The word millimeter is not written on the drawing. Each size in the drawing is indicated only once and only in one view. Dimensional numbers are applied above the dimension line and, as an exception, in the gap in the dimension line (Fig. 5). Dimension lines are drawn both in views of the part (inside the outline) and outside the outline of the part. The arrows of dimension lines should rest with their tips on the contour lines or extension lines. If there is limited space for arrows, they can be replaced with dots or dashes (see Fig. 5). Radii of fillets and other rounded parts - 8

it is marked with the Latin letter R (Fig. 6). Diameter size indicate conventional sign 0> he explains that the part shown in the drawing has round shape. In Fig. 6 shown

(see Fig. 6). Details of a symmetrical shape can be depicted - not completely in the views, but a little more than half; in such cases, an arrow is placed on the dimension line at one end

(Fig. 7). When applying dimensions from the general base of a part, it is recommended to apply dimension lines as shown in Fig. 8.

The base is the original surface of the part, in relation to which all dimensions are oriented. IN practical work There are different conventions for applying dimensions; they must be studied in GOST 3458-59.

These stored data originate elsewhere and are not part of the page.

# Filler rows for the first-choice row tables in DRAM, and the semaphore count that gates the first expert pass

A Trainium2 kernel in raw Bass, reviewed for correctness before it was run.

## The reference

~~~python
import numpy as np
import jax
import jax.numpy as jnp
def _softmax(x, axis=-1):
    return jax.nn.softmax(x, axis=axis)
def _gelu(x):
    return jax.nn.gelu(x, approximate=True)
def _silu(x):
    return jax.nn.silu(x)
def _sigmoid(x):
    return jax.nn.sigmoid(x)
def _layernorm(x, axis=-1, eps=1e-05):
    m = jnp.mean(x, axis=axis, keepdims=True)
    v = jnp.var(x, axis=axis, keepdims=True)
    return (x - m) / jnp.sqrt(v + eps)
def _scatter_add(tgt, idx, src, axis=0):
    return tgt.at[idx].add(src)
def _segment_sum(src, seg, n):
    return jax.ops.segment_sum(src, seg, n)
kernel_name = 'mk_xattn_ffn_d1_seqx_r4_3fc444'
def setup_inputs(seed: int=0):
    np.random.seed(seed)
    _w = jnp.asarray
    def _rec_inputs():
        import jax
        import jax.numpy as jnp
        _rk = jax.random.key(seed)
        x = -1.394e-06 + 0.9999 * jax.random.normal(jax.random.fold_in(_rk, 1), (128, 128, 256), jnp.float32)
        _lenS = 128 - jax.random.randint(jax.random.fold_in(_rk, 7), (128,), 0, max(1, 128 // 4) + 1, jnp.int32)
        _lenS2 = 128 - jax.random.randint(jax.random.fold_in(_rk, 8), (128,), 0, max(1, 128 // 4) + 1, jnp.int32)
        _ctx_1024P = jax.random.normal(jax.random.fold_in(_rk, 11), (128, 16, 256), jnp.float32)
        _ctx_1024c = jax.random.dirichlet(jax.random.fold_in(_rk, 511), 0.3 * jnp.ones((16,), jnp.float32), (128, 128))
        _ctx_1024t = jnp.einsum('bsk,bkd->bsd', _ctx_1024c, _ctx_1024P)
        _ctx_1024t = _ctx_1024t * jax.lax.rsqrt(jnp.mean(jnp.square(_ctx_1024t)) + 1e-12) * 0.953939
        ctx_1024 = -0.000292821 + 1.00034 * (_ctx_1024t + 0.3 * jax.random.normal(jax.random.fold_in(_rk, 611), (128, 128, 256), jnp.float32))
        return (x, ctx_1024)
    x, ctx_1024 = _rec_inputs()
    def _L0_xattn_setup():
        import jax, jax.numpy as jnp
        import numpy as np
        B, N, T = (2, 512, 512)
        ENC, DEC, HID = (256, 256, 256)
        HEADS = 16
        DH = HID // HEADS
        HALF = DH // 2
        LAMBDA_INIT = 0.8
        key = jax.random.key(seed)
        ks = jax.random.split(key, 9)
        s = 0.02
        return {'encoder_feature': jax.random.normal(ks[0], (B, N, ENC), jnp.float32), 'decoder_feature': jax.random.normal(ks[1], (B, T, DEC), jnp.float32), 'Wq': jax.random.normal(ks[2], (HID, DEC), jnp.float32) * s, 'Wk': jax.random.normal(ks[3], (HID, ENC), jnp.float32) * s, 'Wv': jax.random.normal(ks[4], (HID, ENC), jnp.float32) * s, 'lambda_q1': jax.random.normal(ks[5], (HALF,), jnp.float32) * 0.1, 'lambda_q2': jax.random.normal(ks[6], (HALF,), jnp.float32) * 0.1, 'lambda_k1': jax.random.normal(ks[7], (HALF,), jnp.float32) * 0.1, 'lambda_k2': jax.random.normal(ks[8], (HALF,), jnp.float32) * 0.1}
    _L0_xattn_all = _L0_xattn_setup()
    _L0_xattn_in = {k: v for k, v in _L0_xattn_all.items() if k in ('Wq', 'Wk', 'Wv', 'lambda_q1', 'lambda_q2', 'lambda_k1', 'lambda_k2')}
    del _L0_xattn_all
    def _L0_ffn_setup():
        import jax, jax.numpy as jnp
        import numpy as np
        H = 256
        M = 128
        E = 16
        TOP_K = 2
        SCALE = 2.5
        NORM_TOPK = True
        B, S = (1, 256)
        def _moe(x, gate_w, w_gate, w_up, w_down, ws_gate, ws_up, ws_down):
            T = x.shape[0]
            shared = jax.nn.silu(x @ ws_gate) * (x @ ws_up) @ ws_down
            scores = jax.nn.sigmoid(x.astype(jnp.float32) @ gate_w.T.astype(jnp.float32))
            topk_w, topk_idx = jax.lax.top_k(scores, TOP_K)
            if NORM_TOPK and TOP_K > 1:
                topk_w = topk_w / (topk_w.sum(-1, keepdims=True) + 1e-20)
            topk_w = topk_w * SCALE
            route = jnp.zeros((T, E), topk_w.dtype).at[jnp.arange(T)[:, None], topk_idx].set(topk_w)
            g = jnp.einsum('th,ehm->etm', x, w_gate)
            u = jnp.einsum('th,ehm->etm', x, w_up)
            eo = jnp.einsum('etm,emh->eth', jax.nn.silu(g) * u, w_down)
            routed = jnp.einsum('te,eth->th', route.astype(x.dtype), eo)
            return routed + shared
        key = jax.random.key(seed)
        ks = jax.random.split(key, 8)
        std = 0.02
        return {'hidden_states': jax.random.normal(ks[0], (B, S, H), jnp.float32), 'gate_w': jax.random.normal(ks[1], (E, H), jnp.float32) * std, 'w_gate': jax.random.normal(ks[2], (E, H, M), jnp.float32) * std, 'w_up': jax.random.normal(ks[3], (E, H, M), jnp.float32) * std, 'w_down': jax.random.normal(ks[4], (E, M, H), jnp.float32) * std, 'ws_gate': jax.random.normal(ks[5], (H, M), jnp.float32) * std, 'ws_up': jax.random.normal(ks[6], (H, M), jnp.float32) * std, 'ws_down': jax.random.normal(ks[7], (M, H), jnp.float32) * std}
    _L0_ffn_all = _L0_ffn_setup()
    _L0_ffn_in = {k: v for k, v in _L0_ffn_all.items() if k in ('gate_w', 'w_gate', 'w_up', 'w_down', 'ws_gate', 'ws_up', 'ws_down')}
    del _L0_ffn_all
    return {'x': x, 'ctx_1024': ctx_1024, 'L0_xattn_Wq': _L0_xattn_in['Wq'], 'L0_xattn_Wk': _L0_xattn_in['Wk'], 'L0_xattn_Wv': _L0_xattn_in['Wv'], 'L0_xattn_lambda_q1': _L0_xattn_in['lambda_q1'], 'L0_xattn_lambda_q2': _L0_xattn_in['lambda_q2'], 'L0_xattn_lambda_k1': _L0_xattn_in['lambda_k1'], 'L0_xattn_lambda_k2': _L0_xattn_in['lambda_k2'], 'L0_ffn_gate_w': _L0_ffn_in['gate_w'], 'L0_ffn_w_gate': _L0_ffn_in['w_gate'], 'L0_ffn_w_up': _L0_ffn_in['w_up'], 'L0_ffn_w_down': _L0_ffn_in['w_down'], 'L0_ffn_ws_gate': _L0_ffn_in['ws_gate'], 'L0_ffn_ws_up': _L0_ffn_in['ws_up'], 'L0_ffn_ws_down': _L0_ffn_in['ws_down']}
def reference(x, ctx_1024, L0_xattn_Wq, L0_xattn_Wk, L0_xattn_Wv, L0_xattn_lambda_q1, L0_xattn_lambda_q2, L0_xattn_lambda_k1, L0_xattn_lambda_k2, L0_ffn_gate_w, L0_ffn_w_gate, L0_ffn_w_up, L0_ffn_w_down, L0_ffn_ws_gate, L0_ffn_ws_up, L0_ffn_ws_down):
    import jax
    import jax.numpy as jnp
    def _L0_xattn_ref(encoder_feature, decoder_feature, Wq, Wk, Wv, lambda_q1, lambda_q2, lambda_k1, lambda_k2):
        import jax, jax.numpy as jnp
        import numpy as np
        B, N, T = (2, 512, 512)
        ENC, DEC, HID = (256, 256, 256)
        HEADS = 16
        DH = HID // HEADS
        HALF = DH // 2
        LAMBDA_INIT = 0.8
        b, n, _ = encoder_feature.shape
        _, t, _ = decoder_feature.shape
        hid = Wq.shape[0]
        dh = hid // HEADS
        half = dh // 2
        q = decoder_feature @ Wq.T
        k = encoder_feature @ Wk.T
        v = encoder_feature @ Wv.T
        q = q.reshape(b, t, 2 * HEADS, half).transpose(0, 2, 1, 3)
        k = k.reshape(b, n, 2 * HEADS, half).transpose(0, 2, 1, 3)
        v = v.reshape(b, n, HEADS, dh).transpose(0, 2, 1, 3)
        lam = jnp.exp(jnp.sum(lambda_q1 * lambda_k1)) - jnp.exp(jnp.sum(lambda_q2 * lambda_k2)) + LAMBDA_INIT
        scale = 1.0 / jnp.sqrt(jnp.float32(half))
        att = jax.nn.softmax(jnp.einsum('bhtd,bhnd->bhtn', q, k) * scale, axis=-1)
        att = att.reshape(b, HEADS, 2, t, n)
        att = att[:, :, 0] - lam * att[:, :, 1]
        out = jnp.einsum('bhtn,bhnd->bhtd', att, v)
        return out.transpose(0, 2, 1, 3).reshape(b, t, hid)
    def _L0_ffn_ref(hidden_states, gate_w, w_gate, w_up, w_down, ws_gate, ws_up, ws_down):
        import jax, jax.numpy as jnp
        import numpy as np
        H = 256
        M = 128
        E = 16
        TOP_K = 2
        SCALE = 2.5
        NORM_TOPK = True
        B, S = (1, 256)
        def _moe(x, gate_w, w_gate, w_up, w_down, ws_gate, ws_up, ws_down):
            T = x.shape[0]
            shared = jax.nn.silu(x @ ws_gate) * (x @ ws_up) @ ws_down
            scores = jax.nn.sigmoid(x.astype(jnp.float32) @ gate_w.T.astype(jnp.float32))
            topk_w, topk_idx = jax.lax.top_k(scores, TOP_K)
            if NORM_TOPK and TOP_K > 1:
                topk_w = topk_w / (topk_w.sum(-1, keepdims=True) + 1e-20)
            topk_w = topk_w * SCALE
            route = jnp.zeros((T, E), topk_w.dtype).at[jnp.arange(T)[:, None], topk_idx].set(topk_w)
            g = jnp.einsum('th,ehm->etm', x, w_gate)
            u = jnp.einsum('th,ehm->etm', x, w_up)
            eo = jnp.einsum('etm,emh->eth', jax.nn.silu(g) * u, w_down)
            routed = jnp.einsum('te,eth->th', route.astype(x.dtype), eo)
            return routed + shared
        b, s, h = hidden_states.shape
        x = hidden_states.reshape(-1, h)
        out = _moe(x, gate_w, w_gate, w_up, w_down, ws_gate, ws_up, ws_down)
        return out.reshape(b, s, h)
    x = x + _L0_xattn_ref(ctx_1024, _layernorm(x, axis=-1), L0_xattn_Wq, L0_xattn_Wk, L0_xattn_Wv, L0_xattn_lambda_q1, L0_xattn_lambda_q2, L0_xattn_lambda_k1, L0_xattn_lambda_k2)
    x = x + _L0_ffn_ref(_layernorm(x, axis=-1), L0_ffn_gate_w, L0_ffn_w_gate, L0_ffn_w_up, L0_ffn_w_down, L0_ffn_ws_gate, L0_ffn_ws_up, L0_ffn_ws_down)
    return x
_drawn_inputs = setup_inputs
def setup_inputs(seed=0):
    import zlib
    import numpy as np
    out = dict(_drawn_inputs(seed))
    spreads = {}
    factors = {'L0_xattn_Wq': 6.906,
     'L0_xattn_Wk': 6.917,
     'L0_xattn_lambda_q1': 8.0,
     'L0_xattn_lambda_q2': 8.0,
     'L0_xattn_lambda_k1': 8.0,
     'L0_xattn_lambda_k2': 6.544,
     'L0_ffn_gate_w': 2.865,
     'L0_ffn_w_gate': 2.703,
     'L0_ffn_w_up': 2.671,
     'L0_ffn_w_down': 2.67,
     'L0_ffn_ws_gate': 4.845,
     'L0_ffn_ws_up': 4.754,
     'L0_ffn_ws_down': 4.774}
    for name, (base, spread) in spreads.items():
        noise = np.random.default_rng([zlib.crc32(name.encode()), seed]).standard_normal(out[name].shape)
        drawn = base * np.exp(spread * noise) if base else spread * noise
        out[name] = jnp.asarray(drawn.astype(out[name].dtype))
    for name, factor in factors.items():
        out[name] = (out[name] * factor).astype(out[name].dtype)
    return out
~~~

Limit deviations allowed in the manufacture and processing of parts. In mechanical engineering, very small deviations from specified dimensions are allowed to ensure the interchangeability of parts of the same name included in a mechanism or unit. To allow the shaft to rotate freely, there is a gap in the cylindrical bore of the bearing between the shaft and the bore in which the lubricant is placed. The gap between the parts is equal to fractions of a millimeter. The specified size in the drawing, around which the dimensions of the hole and shaft diameters fluctuate, is called nominal size. The upper and lower permissible deviations from the nominal size determine the tolerance for the manufacture of the part. Maximum deviations are indicated by a plus sign (+) or minus sign (-) and are written on the drawings following the size of the part in small numbers. For example, on the shaft, after the nominal size 20, it is written (Fig - 9)” this means

It is expected that all shafts with a diameter between 20.1 and 19.8 mm are suitable for use in machines. Maximum deviations equal to zero are not indicated on the drawings.